Figure 6. Preventing the induction of anaplerosis/cataplerosis protected against hepatic oxidative stress and inflammation during a HFD.

Oxidative stress, indicated by (A) a qPCR gene array, (B) histological DHE ROS staining, and (C) lipid peroxidation (n = 6), was increased by a HFD in WT, but not knockdown mice.
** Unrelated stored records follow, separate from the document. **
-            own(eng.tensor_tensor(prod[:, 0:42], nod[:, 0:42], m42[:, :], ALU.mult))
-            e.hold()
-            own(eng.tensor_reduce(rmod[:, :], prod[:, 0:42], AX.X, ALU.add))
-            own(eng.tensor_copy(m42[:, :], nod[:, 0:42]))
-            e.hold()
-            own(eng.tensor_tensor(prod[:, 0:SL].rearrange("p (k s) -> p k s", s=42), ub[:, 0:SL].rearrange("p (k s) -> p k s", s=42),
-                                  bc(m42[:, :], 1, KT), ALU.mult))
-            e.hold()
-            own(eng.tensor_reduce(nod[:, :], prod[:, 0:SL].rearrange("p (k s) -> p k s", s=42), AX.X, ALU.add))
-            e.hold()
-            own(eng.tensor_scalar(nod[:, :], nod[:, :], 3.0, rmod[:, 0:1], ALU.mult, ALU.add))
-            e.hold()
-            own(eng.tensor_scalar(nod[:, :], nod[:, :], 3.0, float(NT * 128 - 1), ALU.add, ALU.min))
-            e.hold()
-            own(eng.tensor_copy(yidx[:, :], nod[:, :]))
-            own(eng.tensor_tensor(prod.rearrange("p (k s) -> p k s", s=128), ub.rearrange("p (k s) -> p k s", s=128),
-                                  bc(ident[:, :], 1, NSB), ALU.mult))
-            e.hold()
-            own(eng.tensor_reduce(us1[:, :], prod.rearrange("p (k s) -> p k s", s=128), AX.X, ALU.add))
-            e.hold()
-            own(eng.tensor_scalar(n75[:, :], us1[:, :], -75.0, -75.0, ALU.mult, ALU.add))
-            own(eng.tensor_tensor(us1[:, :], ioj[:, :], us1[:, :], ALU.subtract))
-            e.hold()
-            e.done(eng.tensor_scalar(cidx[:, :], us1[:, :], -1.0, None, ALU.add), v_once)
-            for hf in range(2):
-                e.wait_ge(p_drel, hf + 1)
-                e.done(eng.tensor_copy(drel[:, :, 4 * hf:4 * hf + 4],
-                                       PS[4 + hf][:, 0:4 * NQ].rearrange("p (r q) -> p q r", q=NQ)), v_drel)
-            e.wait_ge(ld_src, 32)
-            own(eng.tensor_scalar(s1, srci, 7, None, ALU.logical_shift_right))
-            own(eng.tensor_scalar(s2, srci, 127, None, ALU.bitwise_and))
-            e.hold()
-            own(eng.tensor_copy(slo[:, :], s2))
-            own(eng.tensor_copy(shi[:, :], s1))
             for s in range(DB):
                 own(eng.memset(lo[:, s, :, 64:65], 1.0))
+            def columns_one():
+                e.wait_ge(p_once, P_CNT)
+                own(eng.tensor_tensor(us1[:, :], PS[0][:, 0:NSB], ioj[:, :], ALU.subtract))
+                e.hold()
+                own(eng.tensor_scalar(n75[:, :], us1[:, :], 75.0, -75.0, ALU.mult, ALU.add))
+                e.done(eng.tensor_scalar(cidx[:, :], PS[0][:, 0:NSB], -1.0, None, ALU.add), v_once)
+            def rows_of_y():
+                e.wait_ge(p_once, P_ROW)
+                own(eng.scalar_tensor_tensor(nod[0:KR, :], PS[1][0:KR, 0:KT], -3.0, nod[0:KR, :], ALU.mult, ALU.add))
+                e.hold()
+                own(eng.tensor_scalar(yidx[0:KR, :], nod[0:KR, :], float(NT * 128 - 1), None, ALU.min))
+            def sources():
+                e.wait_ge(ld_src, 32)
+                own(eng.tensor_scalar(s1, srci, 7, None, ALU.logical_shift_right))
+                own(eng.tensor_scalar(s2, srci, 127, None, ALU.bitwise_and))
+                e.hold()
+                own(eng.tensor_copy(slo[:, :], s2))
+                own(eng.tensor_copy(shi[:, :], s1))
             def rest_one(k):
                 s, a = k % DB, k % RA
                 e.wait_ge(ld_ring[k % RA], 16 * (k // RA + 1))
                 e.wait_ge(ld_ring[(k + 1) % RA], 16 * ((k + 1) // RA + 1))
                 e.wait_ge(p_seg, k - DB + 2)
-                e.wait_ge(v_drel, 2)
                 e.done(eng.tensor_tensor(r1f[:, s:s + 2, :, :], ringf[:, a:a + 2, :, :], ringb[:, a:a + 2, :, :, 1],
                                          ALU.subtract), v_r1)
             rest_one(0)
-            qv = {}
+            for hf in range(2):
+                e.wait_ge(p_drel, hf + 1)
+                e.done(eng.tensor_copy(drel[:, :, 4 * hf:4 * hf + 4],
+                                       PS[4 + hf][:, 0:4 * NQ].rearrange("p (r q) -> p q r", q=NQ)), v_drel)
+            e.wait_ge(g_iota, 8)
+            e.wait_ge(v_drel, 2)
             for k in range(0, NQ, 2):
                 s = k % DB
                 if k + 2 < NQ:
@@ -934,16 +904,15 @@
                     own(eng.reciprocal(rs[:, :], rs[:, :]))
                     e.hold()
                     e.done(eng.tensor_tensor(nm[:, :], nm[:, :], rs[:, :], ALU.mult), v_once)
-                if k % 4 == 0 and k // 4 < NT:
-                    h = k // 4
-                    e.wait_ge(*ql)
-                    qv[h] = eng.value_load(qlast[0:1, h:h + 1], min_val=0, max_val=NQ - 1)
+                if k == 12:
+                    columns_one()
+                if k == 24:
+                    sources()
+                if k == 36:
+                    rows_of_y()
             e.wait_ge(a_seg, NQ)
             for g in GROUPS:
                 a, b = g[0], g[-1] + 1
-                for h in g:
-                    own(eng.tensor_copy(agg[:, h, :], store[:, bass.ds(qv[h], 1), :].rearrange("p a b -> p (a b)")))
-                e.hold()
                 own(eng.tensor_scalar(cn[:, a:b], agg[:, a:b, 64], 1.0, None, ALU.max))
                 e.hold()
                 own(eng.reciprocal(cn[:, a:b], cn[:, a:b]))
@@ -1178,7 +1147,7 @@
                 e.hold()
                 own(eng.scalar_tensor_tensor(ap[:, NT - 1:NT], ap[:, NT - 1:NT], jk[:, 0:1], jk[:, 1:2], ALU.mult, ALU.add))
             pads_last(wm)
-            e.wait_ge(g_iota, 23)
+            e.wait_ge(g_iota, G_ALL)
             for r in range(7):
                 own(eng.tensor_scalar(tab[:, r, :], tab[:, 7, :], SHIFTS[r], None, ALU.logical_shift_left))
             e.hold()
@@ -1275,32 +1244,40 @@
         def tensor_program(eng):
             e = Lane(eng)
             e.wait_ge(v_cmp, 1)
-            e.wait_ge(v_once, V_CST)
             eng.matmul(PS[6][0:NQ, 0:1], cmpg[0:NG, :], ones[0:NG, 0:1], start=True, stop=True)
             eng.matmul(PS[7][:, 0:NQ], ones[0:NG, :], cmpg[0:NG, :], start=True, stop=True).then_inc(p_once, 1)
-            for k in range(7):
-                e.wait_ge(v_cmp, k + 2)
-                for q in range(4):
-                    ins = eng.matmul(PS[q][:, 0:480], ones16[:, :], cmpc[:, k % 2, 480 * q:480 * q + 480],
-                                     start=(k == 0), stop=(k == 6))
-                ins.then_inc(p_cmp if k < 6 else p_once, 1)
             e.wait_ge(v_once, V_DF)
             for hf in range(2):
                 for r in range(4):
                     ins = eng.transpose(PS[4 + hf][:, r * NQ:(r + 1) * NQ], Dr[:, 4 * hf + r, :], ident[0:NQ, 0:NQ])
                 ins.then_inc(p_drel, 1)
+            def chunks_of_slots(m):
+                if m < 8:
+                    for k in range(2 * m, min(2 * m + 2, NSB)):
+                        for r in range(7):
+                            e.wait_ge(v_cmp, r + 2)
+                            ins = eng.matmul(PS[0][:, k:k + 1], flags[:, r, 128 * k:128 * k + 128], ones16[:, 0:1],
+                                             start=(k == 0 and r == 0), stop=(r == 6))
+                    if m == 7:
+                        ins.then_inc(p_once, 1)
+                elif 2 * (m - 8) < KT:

TBARS, thiobarbituric acid reactive substances. (D) The Q/QH₂ ratio, estimated from the fumarate/succinate ratio, was oxidized in knockdown mice (n = 6–8). (E) The calculated free energy of complexes I and II was more negative in knockdown mice (n = 6–8). (F) The NADP⁺/NADPH ratio, estimated from the pyruvate/malate ratio, was reduced in knockdown mice (n = 6–8). (G) TCA cycle intermediates with antioxidant properties were increased in knockdown mice (n = 3–4) as were (H) antioxidant genes (n = 6). Knockdown mice were protected from the inflammatory response of a HFD as indicated by (I) fewer inflammatory infiltrates in H&E-stained tissue (n = 6–8) and lower expression of (J) Tnfa and (K) Il6 mRNA (n = 6). (L) NF-κB S536 phosphorylation was reduced in knockdown liver (n = 5–6). Original magnification, ×10 (I); ×20 (B). Data are shown as mean ± SEM. Statistical differences were detected by 2-way ANOVA (J and K), 2-tailed t test (C–H), or 1-tailed t test (I and L). *P < 0.05; **P < 0.01; ***P < 0.001.